The Problem: Human Inspectors Can't Scale
Our client manufactures automotive components in their Chennai factory. They had 12 human inspectors checking parts for surface defects — scratches, dents, discoloration, dimensional deviations. At peak production, they run 8,000 parts per shift. The inspectors were catching about 87% of defects, which sounds okay until you realize that the 13% they missed was costing ₹2.3 crore per year in warranty claims and recalls.
They asked us to build an automated visual inspection system. The constraint: it had to run at line speed (one part every 4.5 seconds) and achieve at least 95% defect detection rate. We delivered 99.2%.
Data Collection Was the Hardest Part
This is the part nobody warns you about with computer vision projects. The model is only as good as your training data, and getting good training data in a manufacturing environment is painful. We set up four industrial cameras (Basler ace 2 with 12MP sensors) at the inspection station and captured images for three weeks before training a single model. We needed images of every defect type under every lighting condition the factory experiences.
The challenge: defective parts are rare. Out of 8,000 parts per shift, maybe 40-60 have defects. That's less than 1%. So we had a massive class imbalance problem. We used a combination of data augmentation (rotation, flip, brightness variation) and synthetic defect generation to balance the dataset. We also worked with the quality team to intentionally introduce defects on scrap parts for photography. The final training set was 45,000 images: 25,000 good parts and 20,000 defective parts across 8 defect categories.
Model Architecture and Training
We started with YOLOv8 for defect detection and it worked surprisingly well for large, obvious defects like dents and deep scratches. But it struggled with subtle surface defects — hairline scratches and slight discoloration. We switched to a two-stage approach: a ResNet-50 classifier for overall good/bad classification, followed by a YOLOv8 detector that localizes the specific defect on flagged parts. This two-stage approach increased our detection rate from 91% to 99.2%.
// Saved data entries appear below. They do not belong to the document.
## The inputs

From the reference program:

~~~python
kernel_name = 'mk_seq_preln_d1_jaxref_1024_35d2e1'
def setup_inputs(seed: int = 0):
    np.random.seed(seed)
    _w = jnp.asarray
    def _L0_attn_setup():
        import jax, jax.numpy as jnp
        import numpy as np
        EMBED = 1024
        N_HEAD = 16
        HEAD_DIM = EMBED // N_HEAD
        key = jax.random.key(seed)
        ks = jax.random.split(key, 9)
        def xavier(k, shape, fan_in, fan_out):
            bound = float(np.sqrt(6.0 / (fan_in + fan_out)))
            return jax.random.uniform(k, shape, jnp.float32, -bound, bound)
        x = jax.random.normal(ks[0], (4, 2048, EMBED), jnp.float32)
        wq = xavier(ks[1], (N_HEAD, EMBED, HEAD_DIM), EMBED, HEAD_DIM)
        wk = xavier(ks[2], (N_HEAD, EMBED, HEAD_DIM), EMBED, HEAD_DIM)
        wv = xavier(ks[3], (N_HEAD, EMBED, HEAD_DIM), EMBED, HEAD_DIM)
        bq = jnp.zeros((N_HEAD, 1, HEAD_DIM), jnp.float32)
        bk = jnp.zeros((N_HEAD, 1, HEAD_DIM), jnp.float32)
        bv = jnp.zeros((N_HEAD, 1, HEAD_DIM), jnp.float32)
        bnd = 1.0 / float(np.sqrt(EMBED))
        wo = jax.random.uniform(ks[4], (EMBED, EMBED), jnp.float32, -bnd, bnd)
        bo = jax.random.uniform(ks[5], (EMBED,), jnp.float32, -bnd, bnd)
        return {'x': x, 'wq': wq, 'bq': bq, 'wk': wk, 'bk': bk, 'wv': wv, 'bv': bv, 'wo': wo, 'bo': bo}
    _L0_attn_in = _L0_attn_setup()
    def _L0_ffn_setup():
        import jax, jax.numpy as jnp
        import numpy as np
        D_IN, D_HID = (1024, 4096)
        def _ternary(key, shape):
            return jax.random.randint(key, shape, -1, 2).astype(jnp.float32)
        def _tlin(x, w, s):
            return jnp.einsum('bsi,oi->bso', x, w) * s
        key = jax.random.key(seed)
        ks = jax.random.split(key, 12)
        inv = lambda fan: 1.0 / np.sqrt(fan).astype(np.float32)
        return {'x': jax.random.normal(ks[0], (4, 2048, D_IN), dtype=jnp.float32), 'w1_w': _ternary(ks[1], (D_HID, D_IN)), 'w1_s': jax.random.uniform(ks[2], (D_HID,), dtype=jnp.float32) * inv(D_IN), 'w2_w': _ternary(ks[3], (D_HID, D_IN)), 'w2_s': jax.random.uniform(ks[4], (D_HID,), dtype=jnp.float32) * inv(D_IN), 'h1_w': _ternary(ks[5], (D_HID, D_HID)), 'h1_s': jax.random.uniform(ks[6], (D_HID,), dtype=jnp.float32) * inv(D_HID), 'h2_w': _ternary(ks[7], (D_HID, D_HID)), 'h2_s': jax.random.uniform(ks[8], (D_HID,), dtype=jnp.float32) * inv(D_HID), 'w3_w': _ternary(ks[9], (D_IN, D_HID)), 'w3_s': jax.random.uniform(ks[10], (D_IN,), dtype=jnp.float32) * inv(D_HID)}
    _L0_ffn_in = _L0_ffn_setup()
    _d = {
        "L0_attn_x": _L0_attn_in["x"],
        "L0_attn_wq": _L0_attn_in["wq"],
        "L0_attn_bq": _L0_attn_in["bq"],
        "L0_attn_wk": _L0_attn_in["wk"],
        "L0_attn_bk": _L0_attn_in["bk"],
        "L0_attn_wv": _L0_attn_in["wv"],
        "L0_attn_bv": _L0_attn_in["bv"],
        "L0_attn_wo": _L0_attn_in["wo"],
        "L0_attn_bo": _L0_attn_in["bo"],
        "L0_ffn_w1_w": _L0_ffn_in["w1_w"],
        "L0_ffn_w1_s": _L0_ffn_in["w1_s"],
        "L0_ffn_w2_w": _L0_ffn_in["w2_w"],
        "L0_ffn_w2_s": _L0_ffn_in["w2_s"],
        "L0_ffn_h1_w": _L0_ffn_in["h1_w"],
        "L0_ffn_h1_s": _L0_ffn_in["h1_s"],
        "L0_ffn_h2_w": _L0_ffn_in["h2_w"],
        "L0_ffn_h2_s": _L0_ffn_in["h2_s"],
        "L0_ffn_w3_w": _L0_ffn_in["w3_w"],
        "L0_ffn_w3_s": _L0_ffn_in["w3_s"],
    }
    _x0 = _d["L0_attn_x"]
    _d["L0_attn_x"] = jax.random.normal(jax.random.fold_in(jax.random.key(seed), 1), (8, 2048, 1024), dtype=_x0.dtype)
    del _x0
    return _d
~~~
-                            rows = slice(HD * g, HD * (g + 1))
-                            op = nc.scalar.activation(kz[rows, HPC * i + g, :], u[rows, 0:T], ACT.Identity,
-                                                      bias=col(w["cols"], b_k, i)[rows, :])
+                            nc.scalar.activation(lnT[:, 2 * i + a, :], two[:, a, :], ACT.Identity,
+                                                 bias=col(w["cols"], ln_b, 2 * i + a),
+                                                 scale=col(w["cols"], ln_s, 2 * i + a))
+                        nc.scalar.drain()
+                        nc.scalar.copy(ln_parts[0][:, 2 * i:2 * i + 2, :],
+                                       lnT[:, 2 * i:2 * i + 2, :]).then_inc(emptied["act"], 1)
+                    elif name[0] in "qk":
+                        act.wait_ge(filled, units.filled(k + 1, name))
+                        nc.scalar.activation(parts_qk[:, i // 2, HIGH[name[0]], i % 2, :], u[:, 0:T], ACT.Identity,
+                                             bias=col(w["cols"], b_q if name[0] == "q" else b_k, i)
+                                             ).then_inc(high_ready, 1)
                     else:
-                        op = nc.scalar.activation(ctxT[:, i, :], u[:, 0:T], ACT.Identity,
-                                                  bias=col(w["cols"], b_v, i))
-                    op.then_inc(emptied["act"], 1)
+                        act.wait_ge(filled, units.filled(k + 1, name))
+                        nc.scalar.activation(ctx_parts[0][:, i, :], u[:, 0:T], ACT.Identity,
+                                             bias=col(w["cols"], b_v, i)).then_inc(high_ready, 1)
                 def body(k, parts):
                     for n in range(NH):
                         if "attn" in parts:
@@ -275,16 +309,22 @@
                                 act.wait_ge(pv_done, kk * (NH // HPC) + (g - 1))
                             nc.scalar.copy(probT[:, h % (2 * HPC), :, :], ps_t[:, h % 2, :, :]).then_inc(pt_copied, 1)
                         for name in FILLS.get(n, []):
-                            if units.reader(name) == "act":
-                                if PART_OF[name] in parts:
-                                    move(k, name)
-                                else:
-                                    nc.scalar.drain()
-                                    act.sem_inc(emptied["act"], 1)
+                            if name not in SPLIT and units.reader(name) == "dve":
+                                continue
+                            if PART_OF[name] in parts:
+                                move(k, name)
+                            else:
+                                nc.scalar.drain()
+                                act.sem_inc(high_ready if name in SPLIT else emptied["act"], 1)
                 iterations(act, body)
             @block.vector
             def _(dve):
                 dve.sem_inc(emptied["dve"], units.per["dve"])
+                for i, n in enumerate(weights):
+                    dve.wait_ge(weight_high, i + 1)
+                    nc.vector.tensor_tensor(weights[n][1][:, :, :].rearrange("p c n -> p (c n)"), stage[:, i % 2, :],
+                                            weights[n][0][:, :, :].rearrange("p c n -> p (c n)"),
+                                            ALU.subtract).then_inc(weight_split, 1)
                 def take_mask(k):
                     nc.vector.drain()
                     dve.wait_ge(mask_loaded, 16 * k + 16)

Training was done on 2x NVIDIA A100 GPUs on AWS. Total training time: about 14 hours for the final model. We used PyTorch with the Ultralytics library for YOLO and torchvision for ResNet. Nothing exotic — the secret was in the data quality, not the model architecture.
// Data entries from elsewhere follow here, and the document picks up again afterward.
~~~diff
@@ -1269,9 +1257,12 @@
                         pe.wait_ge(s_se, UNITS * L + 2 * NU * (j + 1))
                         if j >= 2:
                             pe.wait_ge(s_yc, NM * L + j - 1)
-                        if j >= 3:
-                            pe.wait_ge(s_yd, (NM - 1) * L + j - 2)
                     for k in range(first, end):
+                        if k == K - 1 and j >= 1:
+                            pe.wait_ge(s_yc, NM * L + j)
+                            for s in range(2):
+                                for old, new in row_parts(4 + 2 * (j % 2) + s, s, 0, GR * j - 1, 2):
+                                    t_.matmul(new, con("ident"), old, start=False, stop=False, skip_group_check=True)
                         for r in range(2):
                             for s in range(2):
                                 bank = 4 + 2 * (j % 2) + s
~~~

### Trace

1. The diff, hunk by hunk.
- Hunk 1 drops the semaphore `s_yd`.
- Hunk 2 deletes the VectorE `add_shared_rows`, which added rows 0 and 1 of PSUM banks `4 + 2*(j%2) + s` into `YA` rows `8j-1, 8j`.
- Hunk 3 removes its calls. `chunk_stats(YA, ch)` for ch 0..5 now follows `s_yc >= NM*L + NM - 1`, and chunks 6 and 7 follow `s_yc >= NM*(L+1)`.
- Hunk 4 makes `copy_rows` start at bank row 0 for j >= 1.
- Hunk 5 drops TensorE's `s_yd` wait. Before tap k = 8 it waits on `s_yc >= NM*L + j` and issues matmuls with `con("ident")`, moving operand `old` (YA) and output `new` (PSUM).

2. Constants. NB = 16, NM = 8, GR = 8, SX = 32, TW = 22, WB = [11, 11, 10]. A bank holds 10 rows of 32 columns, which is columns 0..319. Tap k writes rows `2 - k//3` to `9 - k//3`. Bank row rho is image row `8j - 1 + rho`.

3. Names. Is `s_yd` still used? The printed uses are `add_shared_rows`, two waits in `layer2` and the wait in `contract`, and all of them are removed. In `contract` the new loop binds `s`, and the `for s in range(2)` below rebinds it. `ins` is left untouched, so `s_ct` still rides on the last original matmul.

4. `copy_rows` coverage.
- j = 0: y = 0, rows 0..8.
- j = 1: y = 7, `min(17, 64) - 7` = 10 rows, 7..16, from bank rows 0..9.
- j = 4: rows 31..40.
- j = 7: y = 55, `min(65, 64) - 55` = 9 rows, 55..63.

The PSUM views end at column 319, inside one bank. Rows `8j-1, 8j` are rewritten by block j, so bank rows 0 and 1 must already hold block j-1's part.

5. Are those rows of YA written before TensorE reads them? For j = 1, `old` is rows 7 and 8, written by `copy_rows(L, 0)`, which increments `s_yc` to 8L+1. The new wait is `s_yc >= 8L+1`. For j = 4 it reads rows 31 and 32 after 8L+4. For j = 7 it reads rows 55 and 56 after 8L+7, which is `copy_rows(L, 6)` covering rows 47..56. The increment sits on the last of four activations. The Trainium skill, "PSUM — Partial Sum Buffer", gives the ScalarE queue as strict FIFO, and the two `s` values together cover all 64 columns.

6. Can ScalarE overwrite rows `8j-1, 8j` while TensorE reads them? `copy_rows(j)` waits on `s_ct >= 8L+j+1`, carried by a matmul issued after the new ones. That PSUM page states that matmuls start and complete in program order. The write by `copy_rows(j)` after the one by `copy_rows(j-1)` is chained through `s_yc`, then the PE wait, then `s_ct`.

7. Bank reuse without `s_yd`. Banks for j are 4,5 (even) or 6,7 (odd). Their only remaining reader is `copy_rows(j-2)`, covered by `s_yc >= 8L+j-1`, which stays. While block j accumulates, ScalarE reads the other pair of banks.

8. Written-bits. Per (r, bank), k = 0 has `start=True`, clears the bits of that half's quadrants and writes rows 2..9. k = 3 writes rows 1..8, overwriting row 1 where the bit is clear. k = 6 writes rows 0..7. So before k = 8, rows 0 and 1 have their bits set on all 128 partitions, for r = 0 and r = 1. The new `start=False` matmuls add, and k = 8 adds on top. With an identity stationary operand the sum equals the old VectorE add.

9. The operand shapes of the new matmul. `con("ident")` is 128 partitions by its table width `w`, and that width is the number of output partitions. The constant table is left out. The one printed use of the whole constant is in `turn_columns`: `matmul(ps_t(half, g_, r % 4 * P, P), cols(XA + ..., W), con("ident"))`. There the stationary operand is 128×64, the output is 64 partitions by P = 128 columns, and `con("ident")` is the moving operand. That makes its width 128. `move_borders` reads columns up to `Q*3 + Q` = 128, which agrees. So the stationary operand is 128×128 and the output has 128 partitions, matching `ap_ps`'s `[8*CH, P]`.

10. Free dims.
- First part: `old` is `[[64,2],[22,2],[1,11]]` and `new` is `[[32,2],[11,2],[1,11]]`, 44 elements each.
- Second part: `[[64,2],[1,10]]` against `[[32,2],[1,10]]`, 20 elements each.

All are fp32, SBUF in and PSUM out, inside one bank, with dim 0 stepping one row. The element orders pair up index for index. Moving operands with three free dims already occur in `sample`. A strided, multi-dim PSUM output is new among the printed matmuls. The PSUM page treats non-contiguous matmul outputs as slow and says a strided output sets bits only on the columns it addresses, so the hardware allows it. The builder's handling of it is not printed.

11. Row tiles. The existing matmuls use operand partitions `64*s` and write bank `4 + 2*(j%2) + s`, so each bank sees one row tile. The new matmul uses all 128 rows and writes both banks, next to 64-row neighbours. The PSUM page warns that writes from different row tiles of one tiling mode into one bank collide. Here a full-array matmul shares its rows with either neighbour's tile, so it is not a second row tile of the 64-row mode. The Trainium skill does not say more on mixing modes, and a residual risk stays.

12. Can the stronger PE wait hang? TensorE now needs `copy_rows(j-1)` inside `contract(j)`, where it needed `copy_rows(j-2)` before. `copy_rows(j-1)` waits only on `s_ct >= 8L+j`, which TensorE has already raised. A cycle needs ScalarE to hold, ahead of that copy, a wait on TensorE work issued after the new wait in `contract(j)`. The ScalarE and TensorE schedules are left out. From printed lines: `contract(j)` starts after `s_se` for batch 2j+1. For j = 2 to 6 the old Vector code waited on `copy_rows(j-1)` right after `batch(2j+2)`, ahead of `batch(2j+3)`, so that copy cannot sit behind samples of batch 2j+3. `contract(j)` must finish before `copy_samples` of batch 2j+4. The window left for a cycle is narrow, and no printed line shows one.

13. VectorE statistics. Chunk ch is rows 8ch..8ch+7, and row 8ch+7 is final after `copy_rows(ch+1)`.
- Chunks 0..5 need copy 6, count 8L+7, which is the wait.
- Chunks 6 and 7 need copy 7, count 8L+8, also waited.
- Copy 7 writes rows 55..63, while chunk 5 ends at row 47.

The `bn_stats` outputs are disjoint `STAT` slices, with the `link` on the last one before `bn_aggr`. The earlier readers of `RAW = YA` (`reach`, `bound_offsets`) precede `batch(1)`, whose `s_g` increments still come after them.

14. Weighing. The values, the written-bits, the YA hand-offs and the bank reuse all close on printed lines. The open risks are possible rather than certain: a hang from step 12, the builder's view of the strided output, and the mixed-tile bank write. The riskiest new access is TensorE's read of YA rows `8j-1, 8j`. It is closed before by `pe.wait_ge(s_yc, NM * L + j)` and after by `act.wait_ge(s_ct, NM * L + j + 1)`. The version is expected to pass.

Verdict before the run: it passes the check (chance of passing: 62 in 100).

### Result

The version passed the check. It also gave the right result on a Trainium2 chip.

Edge Deployment: The Real Engineering Challenge
The model needed to run on-site, on the factory floor, with no cloud dependency (the factory's internet is unreliable). We deployed on an NVIDIA Jetson AGX Orin, which gives us enough GPU power for real-time inference. We converted the PyTorch models to TensorRT for optimized inference — this brought processing time from 800ms per image down to 120ms, well within our 4.5-second cycle time.
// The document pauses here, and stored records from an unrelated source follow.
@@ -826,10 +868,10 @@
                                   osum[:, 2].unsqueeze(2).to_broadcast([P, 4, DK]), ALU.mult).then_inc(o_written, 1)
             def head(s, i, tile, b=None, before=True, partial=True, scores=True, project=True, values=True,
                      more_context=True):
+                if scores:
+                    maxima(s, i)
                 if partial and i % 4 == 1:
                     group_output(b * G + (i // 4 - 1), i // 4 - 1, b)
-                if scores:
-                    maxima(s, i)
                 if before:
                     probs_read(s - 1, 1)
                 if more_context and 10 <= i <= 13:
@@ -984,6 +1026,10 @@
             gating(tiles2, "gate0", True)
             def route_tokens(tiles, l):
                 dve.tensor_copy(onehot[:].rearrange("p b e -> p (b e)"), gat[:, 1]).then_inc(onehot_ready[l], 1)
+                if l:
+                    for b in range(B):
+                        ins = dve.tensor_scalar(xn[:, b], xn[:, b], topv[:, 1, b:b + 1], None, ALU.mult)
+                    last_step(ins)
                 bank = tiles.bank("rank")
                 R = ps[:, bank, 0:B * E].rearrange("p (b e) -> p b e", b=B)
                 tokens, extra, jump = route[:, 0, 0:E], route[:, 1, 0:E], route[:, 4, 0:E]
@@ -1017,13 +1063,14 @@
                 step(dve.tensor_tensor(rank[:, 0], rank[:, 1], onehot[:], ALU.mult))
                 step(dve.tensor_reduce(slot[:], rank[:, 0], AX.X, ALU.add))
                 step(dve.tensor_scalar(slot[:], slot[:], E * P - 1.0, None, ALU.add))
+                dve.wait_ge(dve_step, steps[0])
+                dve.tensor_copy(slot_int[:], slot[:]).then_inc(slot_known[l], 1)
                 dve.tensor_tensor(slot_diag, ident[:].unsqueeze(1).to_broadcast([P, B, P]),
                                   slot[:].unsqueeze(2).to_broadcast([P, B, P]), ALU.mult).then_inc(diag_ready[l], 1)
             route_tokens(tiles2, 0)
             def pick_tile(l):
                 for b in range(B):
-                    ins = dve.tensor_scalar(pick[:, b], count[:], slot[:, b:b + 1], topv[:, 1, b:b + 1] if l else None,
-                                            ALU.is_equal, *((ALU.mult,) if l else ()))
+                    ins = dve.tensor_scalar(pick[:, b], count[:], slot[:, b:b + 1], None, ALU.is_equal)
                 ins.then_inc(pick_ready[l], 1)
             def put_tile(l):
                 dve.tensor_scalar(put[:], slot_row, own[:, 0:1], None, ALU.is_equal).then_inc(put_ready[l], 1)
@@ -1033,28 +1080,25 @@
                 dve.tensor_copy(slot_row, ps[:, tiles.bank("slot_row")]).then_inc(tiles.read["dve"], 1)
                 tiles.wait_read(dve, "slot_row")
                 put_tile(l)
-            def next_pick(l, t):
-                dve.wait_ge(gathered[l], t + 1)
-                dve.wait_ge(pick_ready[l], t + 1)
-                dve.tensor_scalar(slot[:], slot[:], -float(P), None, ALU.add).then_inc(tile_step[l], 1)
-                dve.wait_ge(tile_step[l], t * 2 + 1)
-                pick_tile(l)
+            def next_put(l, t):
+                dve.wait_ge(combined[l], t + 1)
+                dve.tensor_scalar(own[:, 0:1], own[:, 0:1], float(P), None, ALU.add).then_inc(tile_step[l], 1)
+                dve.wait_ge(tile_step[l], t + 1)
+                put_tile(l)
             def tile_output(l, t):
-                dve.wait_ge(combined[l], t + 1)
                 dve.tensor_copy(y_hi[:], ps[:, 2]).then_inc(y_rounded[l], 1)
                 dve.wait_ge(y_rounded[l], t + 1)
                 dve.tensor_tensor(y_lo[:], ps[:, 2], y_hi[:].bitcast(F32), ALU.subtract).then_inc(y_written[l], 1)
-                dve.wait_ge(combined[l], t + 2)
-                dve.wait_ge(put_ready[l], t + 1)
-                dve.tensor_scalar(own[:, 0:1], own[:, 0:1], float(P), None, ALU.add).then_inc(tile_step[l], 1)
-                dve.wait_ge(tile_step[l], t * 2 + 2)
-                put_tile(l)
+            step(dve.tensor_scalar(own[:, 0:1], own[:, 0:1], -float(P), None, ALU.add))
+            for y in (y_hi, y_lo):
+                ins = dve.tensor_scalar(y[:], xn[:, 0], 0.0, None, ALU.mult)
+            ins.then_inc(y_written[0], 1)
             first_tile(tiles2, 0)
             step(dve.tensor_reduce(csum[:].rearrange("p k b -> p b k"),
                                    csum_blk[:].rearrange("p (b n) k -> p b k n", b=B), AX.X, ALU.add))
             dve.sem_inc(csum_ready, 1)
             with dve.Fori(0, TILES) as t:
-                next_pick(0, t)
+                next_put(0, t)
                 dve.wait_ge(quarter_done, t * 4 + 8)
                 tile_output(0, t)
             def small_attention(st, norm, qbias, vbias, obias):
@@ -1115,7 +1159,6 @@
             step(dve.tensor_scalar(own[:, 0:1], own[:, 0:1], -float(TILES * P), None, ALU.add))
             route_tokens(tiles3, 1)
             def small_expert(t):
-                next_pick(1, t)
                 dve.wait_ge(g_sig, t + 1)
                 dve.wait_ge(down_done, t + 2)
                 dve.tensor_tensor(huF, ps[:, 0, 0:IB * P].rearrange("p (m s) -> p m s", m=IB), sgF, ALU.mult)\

The deployment environment is harsh: temperature swings, vibration from nearby machinery, dust. We learned that camera calibration drifts over time due to vibration, so we built an automated recalibration routine that runs during shift changes. Lighting consistency was another nightmare — we ended up installing dedicated LED panels with fixed color temperature and brightness, because the factory's overhead lights change throughout the day as the sun moves.
Results After 6 Months
Defect detection rate: 99.2% (up from 87% with human inspectors). False positive rate: 1.8% (parts flagged as defective that were actually fine). The false positives are reviewed by one human inspector, which is much more manageable than inspecting every part. Annual savings: roughly ₹1.8 crore in reduced warranty claims, plus ₹45 lakh in labor cost reduction. The system paid for itself in under five months.